_Your task_
What is needed here is an exact transcription of the entries that follow.

_Material supplied_
——————————
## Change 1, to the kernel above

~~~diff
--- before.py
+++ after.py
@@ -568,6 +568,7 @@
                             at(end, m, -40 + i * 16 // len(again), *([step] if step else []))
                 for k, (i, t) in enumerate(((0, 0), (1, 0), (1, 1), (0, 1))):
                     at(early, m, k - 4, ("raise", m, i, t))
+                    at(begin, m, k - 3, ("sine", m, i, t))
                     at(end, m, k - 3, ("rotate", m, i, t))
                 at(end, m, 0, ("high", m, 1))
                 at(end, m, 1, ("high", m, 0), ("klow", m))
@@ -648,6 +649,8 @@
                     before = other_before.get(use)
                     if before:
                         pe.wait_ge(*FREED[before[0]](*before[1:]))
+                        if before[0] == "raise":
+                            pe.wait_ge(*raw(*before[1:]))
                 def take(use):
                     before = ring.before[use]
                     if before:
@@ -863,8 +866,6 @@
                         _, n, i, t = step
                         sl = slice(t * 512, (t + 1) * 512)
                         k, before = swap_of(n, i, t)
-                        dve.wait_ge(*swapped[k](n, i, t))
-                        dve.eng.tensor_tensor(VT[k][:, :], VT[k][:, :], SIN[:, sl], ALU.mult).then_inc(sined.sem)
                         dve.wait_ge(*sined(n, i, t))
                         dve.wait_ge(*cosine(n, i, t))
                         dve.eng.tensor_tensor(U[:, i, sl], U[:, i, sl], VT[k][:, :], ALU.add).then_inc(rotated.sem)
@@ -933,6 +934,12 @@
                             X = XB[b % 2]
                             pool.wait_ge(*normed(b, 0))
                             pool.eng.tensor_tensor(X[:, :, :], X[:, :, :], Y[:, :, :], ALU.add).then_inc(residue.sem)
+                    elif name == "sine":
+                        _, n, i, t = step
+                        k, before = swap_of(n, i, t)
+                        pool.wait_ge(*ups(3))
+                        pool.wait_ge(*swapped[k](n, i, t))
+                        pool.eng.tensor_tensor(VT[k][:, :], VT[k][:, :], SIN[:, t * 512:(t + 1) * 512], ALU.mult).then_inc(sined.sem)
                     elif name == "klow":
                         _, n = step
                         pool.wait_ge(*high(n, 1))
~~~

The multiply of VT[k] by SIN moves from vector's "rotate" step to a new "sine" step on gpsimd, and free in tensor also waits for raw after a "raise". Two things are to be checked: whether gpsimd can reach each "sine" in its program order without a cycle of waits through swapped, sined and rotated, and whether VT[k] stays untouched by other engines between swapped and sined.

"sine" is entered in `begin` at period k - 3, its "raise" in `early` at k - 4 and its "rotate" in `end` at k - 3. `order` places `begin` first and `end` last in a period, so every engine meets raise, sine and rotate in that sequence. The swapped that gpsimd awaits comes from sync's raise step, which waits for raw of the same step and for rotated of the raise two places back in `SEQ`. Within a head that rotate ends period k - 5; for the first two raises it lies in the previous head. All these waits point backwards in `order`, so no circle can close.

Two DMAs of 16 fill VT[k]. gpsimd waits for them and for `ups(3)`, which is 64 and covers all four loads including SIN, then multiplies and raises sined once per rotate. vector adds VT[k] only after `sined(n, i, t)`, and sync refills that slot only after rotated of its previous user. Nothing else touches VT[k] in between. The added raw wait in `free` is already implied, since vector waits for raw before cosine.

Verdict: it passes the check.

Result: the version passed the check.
——————————
_Expected output_
## Change 1, to the kernel above

~~~diff
--- before.py
+++ after.py
@@ -568,6 +568,7 @@
                             at(end, m, -40 + i * 16 // len(again), *([step] if step else []))
                 for k, (i, t) in enumerate(((0, 0), (1, 0), (1, 1), (0, 1))):
                     at(early, m, k - 4, ("raise", m, i, t))
+                    at(begin, m, k - 3, ("sine", m, i, t))
                     at(end, m, k - 3, ("rotate", m, i, t))
                 at(end, m, 0, ("high", m, 1))
                 at(end, m, 1, ("high", m, 0), ("klow", m))
@@ -648,6 +649,8 @@
                     before = other_before.get(use)
                     if before:
                         pe.wait_ge(*FREED[before[0]](*before[1:]))
+                        if before[0] == "raise":
+                            pe.wait_ge(*raw(*before[1:]))
                 def take(use):
                     before = ring.before[use]
                     if before:
@@ -863,8 +866,6 @@
                         _, n, i, t = step
                         sl = slice(t * 512, (t + 1) * 512)
                         k, before = swap_of(n, i, t)
-                        dve.wait_ge(*swapped[k](n, i, t))
-                        dve.eng.tensor_tensor(VT[k][:, :], VT[k][:, :], SIN[:, sl], ALU.mult).then_inc(sined.sem)
                         dve.wait_ge(*sined(n, i, t))
                         dve.wait_ge(*cosine(n, i, t))
                         dve.eng.tensor_tensor(U[:, i, sl], U[:, i, sl], VT[k][:, :], ALU.add).then_inc(rotated.sem)
@@ -933,6 +934,12 @@
                             X = XB[b % 2]
                             pool.wait_ge(*normed(b, 0))
                             pool.eng.tensor_tensor(X[:, :, :], X[:, :, :], Y[:, :, :], ALU.add).then_inc(residue.sem)
+                    elif name == "sine":
+                        _, n, i, t = step
+                        k, before = swap_of(n, i, t)
+                        pool.wait_ge(*ups(3))
+                        pool.wait_ge(*swapped[k](n, i, t))
+                        pool.eng.tensor_tensor(VT[k][:, :], VT[k][:, :], SIN[:, t * 512:(t + 1) * 512], ALU.mult).then_inc(sined.sem)
                     elif name == "klow":
                         _, n = step
                         pool.wait_ge(*high(n, 1))
~~~

The multiply of VT[k] by SIN moves from vector's "rotate" step to a new "sine" step on gpsimd, and free in tensor also waits for raw after a "raise". Two things are to be checked: whether gpsimd can reach each "sine" in its program order without a cycle of waits through swapped, sined and rotated, and whether VT[k] stays untouched by other engines between swapped and sined.

"sine" is entered in `begin` at period k - 3, its "raise" in `early` at k - 4 and its "rotate" in `end` at k - 3. `order` places `begin` first and `end` last in a period, so every engine meets raise, sine and rotate in that sequence. The swapped that gpsimd awaits comes from sync's raise step, which waits for raw of the same step and for rotated of the raise two places back in `SEQ`. Within a head that rotate ends period k - 5; for the first two raises it lies in the previous head. All these waits point backwards in `order`, so no circle can close.

Two DMAs of 16 fill VT[k]. gpsimd waits for them and for `ups(3)`, which is 64 and covers all four loads including SIN, then multiplies and raises sined once per rotate. vector adds VT[k] only after `sined(n, i, t)`, and sync refills that slot only after rotated of its previous user. Nothing else touches VT[k] in between. The added raw wait in `free` is already implied, since vector waits for raw before cosine.

Verdict: it passes the check.

Result: the version passed the check.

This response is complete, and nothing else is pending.